Go through the data underneath and copy every line exactly.

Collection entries
━━━━━━━━

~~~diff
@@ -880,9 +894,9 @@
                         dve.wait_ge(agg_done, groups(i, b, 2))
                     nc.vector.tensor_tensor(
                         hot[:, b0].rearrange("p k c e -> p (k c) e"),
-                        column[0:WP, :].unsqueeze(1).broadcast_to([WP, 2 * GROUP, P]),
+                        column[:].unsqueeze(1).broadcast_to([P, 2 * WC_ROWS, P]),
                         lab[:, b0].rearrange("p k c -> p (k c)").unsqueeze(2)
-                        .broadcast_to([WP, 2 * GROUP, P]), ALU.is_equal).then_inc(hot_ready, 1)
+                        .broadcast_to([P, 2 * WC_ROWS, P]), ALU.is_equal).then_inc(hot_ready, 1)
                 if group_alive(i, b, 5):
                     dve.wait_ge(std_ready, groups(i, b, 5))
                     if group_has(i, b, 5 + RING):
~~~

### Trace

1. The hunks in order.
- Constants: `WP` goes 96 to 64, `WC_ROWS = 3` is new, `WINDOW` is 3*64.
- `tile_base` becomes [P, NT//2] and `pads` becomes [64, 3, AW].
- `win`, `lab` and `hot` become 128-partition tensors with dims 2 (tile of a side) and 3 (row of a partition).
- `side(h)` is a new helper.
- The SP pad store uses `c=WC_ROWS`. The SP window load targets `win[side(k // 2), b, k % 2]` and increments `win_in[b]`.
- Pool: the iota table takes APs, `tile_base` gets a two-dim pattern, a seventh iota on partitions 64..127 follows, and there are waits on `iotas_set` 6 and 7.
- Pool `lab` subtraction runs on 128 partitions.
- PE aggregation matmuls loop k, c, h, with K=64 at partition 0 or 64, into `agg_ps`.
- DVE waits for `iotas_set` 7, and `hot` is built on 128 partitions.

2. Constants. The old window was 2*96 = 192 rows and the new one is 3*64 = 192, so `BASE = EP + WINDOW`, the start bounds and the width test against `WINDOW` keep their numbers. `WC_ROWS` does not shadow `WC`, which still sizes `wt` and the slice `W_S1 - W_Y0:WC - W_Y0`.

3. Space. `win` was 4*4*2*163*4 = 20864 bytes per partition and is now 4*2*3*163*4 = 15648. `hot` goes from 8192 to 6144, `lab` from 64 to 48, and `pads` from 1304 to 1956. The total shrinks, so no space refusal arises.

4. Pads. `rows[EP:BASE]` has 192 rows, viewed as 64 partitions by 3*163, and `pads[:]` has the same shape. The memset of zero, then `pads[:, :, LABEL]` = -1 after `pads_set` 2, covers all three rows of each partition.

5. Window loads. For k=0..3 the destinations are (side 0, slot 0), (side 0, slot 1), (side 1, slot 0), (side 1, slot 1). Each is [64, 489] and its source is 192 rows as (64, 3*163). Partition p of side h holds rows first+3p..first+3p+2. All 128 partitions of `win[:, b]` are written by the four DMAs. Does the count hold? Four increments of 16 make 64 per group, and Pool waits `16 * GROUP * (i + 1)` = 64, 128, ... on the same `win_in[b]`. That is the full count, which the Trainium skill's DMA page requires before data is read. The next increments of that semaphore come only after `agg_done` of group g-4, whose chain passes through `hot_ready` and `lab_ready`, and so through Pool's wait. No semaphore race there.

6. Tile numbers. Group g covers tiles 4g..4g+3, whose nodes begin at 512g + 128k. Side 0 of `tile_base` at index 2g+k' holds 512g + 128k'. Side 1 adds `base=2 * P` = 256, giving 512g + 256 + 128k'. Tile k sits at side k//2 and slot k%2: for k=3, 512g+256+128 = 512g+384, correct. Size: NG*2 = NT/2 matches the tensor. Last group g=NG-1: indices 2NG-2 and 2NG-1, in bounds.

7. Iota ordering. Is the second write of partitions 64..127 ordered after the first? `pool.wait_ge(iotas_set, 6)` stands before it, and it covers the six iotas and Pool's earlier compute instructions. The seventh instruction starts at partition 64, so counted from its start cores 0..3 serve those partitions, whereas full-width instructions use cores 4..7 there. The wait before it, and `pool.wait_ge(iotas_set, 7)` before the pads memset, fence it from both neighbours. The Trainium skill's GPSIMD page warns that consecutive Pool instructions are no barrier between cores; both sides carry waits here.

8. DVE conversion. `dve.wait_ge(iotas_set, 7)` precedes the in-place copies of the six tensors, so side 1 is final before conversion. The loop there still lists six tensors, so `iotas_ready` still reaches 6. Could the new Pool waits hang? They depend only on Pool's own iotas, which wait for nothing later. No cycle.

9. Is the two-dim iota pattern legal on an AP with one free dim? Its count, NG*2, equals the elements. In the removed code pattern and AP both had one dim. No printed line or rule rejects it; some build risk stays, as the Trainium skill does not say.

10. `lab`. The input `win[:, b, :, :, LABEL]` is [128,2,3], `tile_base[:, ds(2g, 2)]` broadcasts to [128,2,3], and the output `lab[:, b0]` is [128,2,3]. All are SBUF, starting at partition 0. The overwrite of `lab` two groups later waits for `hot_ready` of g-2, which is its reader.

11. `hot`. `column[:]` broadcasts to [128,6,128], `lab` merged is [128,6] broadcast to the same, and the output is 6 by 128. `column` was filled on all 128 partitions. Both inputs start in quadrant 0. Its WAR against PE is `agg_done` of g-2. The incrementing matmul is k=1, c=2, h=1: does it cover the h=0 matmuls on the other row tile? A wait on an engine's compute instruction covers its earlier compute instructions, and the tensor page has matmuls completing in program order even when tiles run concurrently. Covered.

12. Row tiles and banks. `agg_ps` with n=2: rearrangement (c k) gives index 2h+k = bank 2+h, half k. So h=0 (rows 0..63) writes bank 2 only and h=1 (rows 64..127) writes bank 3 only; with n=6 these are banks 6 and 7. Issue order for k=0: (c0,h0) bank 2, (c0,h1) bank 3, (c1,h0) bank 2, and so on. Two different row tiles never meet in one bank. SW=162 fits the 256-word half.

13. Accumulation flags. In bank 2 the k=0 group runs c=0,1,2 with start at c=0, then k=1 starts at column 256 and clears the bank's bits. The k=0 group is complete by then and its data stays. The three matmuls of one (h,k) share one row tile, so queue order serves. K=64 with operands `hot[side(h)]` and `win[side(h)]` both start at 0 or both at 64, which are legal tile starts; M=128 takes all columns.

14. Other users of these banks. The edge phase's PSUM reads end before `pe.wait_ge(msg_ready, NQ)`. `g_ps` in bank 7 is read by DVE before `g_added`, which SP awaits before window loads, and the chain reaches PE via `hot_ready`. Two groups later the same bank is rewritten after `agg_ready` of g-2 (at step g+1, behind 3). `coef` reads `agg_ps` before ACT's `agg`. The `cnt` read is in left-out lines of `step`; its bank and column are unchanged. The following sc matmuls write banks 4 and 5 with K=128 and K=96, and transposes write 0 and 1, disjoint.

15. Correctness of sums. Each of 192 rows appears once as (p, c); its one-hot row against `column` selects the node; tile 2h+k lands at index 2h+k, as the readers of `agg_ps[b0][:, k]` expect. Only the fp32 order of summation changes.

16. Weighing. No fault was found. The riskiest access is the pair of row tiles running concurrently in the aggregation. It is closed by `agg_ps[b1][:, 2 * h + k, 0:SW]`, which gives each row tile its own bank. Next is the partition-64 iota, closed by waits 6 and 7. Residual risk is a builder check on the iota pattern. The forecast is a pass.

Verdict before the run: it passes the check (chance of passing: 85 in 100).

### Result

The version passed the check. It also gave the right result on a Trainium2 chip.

━━━━━━━━

(Result below)
~~~diff
@@ -880,9 +894,9 @@
                         dve.wait_ge(agg_done, groups(i, b, 2))
                     nc.vector.tensor_tensor(
                         hot[:, b0].rearrange("p k c e -> p (k c) e"),
-                        column[0:WP, :].unsqueeze(1).broadcast_to([WP, 2 * GROUP, P]),
+                        column[:].unsqueeze(1).broadcast_to([P, 2 * WC_ROWS, P]),
                         lab[:, b0].rearrange("p k c -> p (k c)").unsqueeze(2)
-                        .broadcast_to([WP, 2 * GROUP, P]), ALU.is_equal).then_inc(hot_ready, 1)
+                        .broadcast_to([P, 2 * WC_ROWS, P]), ALU.is_equal).then_inc(hot_ready, 1)
                 if group_alive(i, b, 5):
                     dve.wait_ge(std_ready, groups(i, b, 5))
                     if group_has(i, b, 5 + RING):
~~~

### Trace

1. The hunks in order.
- Constants: `WP` goes 96 to 64, `WC_ROWS = 3` is new, `WINDOW` is 3*64.
- `tile_base` becomes [P, NT//2] and `pads` becomes [64, 3, AW].
- `win`, `lab` and `hot` become 128-partition tensors with dims 2 (tile of a side) and 3 (row of a partition).
- `side(h)` is a new helper.
- The SP pad store uses `c=WC_ROWS`. The SP window load targets `win[side(k // 2), b, k % 2]` and increments `win_in[b]`.
- Pool: the iota table takes APs, `tile_base` gets a two-dim pattern, a seventh iota on partitions 64..127 follows, and there are waits on `iotas_set` 6 and 7.
- Pool `lab` subtraction runs on 128 partitions.
- PE aggregation matmuls loop k, c, h, with K=64 at partition 0 or 64, into `agg_ps`.
- DVE waits for `iotas_set` 7, and `hot` is built on 128 partitions.

2. Constants. The old window was 2*96 = 192 rows and the new one is 3*64 = 192, so `BASE = EP + WINDOW`, the start bounds and the width test against `WINDOW` keep their numbers. `WC_ROWS` does not shadow `WC`, which still sizes `wt` and the slice `W_S1 - W_Y0:WC - W_Y0`.

3. Space. `win` was 4*4*2*163*4 = 20864 bytes per partition and is now 4*2*3*163*4 = 15648. `hot` goes from 8192 to 6144, `lab` from 64 to 48, and `pads` from 1304 to 1956. The total shrinks, so no space refusal arises.

4. Pads. `rows[EP:BASE]` has 192 rows, viewed as 64 partitions by 3*163, and `pads[:]` has the same shape. The memset of zero, then `pads[:, :, LABEL]` = -1 after `pads_set` 2, covers all three rows of each partition.

5. Window loads. For k=0..3 the destinations are (side 0, slot 0), (side 0, slot 1), (side 1, slot 0), (side 1, slot 1). Each is [64, 489] and its source is 192 rows as (64, 3*163). Partition p of side h holds rows first+3p..first+3p+2. All 128 partitions of `win[:, b]` are written by the four DMAs. Does the count hold? Four increments of 16 make 64 per group, and Pool waits `16 * GROUP * (i + 1)` = 64, 128, ... on the same `win_in[b]`. That is the full count, which the Trainium skill's DMA page requires before data is read. The next increments of that semaphore come only after `agg_done` of group g-4, whose chain passes through `hot_ready` and `lab_ready`, and so through Pool's wait. No semaphore race there.

6. Tile numbers. Group g covers tiles 4g..4g+3, whose nodes begin at 512g + 128k. Side 0 of `tile_base` at index 2g+k' holds 512g + 128k'. Side 1 adds `base=2 * P` = 256, giving 512g + 256 + 128k'. Tile k sits at side k//2 and slot k%2: for k=3, 512g+256+128 = 512g+384, correct. Size: NG*2 = NT/2 matches the tensor. Last group g=NG-1: indices 2NG-2 and 2NG-1, in bounds.

7. Iota ordering. Is the second write of partitions 64..127 ordered after the first? `pool.wait_ge(iotas_set, 6)` stands before it, and it covers the six iotas and Pool's earlier compute instructions. The seventh instruction starts at partition 64, so counted from its start cores 0..3 serve those partitions, whereas full-width instructions use cores 4..7 there. The wait before it, and `pool.wait_ge(iotas_set, 7)` before the pads memset, fence it from both neighbours. The Trainium skill's GPSIMD page warns that consecutive Pool instructions are no barrier between cores; both sides carry waits here.

8. DVE conversion. `dve.wait_ge(iotas_set, 7)` precedes the in-place copies of the six tensors, so side 1 is final before conversion. The loop there still lists six tensors, so `iotas_ready` still reaches 6. Could the new Pool waits hang? They depend only on Pool's own iotas, which wait for nothing later. No cycle.

9. Is the two-dim iota pattern legal on an AP with one free dim? Its count, NG*2, equals the elements. In the removed code pattern and AP both had one dim. No printed line or rule rejects it; some build risk stays, as the Trainium skill does not say.

10. `lab`. The input `win[:, b, :, :, LABEL]` is [128,2,3], `tile_base[:, ds(2g, 2)]` broadcasts to [128,2,3], and the output `lab[:, b0]` is [128,2,3]. All are SBUF, starting at partition 0. The overwrite of `lab` two groups later waits for `hot_ready` of g-2, which is its reader.

11. `hot`. `column[:]` broadcasts to [128,6,128], `lab` merged is [128,6] broadcast to the same, and the output is 6 by 128. `column` was filled on all 128 partitions. Both inputs start in quadrant 0. Its WAR against PE is `agg_done` of g-2. The incrementing matmul is k=1, c=2, h=1: does it cover the h=0 matmuls on the other row tile? A wait on an engine's compute instruction covers its earlier compute instructions, and the tensor page has matmuls completing in program order even when tiles run concurrently. Covered.

12. Row tiles and banks. `agg_ps` with n=2: rearrangement (c k) gives index 2h+k = bank 2+h, half k. So h=0 (rows 0..63) writes bank 2 only and h=1 (rows 64..127) writes bank 3 only; with n=6 these are banks 6 and 7. Issue order for k=0: (c0,h0) bank 2, (c0,h1) bank 3, (c1,h0) bank 2, and so on. Two different row tiles never meet in one bank. SW=162 fits the 256-word half.

13. Accumulation flags. In bank 2 the k=0 group runs c=0,1,2 with start at c=0, then k=1 starts at column 256 and clears the bank's bits. The k=0 group is complete by then and its data stays. The three matmuls of one (h,k) share one row tile, so queue order serves. K=64 with operands `hot[side(h)]` and `win[side(h)]` both start at 0 or both at 64, which are legal tile starts; M=128 takes all columns.

14. Other users of these banks. The edge phase's PSUM reads end before `pe.wait_ge(msg_ready, NQ)`. `g_ps` in bank 7 is read by DVE before `g_added`, which SP awaits before window loads, and the chain reaches PE via `hot_ready`. Two groups later the same bank is rewritten after `agg_ready` of g-2 (at step g+1, behind 3). `coef` reads `agg_ps` before ACT's `agg`. The `cnt` read is in left-out lines of `step`; its bank and column are unchanged. The following sc matmuls write banks 4 and 5 with K=128 and K=96, and transposes write 0 and 1, disjoint.

15. Correctness of sums. Each of 192 rows appears once as (p, c); its one-hot row against `column` selects the node; tile 2h+k lands at index 2h+k, as the readers of `agg_ps[b0][:, k]` expect. Only the fp32 order of summation changes.

16. Weighing. No fault was found. The riskiest access is the pair of row tiles running concurrently in the aggregation. It is closed by `agg_ps[b1][:, 2 * h + k, 0:SW]`, which gives each row tile its own bank. Next is the partition-64 iota, closed by waits 6 and 7. Residual risk is a builder check on the iota pattern. The forecast is a pass.

Verdict before the run: it passes the check (chance of passing: 85 in 100).

### Result

The version passed the check. It also gave the right result on a Trainium2 chip.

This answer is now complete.